Trump’s second term has seen the government work relentlessly to undermine solar and wind power — which have become far cheaper and more reliable in recent years, leading to their widespread adoption outside the United States — and to promote fossil fuels while gutting the authority the Environmental Protection Agency uses to regulate carbon emissions. In a 2025 speech to the United Nations, Trump referred to climate change as a “con job.”
Moreno, who is a staunch ally of Trump, isn’t likely to see any action on his anti-Canada bill. It’s more a way for him to get attention complaining about the toxic air in his state, which his constituents are understandably unhappy about, without criticizing the president or lending any credibility to climate science.
“For decades, coal-burning power plants in Senator Moreno’s state of Ohio have been spewing dangerous smog, soot & toxic pollution into Ontario, Quebec, and eastern Canadian provinces,” said John Walke, senior attorney and director of the federal clean air program at the Natural Resources Defense Council. “One wonders if he is willing to accept reciprocal Canadian sanctions for that pollution to match his reckless messaging bill.”
Another Trump-aligned lawmaker, House Republican Conference chair Lisa McClain (Mich.), is taking the same tack as Moreno.
“Michiganders shouldn’t have to breathe Canada’s negligence,” McClain said Thursday on social media. “YEAR AFTER YEAR the smoke crosses the border while Canada does nothing. Stop exporting your smoke into our skies.
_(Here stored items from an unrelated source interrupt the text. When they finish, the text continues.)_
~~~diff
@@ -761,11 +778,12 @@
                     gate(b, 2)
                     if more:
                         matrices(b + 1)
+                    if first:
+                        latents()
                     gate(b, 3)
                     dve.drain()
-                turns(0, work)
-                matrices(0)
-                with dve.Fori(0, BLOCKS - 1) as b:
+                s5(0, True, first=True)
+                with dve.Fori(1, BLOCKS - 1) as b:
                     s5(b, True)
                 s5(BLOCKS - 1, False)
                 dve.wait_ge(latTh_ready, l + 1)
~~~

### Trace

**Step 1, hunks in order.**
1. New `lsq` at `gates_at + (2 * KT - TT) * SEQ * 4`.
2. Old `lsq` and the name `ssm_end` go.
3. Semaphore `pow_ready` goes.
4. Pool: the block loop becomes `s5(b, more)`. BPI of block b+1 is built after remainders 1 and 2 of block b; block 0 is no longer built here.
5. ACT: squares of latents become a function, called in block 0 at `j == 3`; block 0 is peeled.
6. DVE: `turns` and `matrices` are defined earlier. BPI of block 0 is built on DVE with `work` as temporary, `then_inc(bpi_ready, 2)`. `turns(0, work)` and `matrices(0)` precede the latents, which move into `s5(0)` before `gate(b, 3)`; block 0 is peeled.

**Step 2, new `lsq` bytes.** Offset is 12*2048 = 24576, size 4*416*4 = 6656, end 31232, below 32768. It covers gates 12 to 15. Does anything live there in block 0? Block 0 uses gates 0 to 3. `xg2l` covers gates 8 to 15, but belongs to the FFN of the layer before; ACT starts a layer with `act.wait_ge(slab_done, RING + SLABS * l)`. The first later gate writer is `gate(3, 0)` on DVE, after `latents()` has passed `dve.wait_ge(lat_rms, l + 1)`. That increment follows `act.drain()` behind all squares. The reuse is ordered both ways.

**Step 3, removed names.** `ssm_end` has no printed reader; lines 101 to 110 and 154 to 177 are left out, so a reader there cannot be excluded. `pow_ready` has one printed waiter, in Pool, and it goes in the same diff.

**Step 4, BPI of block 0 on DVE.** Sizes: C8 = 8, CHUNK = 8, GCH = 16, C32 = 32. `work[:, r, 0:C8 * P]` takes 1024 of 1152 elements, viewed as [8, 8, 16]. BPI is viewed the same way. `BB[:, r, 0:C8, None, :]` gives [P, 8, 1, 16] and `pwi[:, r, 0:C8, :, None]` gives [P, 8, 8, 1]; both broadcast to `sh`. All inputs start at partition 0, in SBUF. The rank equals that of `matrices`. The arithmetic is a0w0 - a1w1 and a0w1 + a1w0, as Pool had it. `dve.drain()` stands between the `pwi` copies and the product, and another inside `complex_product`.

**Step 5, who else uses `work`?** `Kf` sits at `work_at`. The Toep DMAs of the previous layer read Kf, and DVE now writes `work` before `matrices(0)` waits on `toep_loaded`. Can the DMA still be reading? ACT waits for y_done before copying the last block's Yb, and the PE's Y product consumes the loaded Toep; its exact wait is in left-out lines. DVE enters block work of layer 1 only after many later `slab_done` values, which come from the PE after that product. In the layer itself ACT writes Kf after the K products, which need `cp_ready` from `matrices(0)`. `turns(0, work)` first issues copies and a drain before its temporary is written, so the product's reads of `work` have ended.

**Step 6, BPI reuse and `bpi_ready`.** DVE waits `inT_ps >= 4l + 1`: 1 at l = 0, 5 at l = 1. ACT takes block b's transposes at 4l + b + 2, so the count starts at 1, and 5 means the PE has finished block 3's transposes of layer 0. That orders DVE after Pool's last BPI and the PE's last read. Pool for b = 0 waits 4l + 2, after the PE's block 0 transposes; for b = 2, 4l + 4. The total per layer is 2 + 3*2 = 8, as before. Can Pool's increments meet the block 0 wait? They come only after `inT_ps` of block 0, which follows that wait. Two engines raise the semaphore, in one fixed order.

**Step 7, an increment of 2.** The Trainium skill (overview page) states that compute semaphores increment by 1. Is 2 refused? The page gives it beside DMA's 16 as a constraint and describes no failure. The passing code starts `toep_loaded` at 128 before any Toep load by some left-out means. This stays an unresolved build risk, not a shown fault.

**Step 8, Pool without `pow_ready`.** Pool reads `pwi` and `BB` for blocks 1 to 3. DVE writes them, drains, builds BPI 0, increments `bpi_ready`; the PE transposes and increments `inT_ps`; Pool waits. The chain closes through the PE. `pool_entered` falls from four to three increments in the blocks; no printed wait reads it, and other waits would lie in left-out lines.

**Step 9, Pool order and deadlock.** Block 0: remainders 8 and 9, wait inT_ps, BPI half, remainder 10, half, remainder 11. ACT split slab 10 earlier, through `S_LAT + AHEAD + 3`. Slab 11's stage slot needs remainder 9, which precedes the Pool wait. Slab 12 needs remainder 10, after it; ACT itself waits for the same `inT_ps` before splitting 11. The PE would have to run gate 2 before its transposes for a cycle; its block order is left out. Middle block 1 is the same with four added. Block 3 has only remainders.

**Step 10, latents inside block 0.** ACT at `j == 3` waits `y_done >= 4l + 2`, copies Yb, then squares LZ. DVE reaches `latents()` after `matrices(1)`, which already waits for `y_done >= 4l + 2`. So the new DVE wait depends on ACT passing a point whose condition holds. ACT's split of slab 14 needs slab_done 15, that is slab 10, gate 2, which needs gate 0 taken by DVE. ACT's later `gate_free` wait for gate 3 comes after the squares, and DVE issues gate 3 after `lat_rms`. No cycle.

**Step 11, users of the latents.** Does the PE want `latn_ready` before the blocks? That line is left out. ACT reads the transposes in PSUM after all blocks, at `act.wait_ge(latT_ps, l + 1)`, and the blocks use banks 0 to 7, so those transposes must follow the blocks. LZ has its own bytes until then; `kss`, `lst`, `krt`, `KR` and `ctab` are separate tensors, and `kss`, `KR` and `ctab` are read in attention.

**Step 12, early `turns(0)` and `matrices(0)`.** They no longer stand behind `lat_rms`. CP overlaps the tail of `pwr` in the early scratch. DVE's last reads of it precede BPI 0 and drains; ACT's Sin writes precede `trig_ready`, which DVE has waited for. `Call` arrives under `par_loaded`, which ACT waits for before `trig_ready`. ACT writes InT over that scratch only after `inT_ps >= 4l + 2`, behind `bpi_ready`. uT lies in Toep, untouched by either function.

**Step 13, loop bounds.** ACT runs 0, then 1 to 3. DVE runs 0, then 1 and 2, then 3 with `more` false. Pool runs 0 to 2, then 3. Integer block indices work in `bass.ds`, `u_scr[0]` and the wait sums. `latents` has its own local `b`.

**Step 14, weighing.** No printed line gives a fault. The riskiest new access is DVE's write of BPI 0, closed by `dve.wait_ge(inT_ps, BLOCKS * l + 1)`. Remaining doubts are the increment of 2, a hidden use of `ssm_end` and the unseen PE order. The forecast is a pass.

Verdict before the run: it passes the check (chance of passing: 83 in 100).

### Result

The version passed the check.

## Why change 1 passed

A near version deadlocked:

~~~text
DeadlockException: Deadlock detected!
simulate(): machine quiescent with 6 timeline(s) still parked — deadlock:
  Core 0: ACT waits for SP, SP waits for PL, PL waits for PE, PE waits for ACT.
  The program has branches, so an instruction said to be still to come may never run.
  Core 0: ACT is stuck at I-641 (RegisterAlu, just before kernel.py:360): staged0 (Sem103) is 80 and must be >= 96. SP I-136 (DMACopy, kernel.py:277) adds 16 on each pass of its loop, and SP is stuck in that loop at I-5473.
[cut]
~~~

Enough is enough!”
She joined a handful of GOP colleagues in a Wednesday letter to Carney, baselessly claiming Canada “has the tools” to prevent wildfires but “has chosen not to,” arguing Canadian governments have not sufficiently invested in forest thinning and prescribed burns, which can limit the potency of forest fires.
“If Canada will not manage its forests to prevent these fires, the United States will look elsewhere, and act on our own, to protect our people,” reads the letter.
Athan Manuel, director of the Sierra Club’s Lands Protection Program, said that with people like this in charge, it’s no wonder climate change continues to take its toll.
“It should surprise no one that MAGA Republicans are continuing to invent new and embarrassingly absurd ways to avoid addressing the climate crisis,” Manuel told HuffPost in a statement. “Rather than fulfilling their obligation to protect the American people, Bernie Moreno and MAGA Republicans are proposing unserious legislation to distract from their refusal to tackle the climate crisis fueling these wildfires.”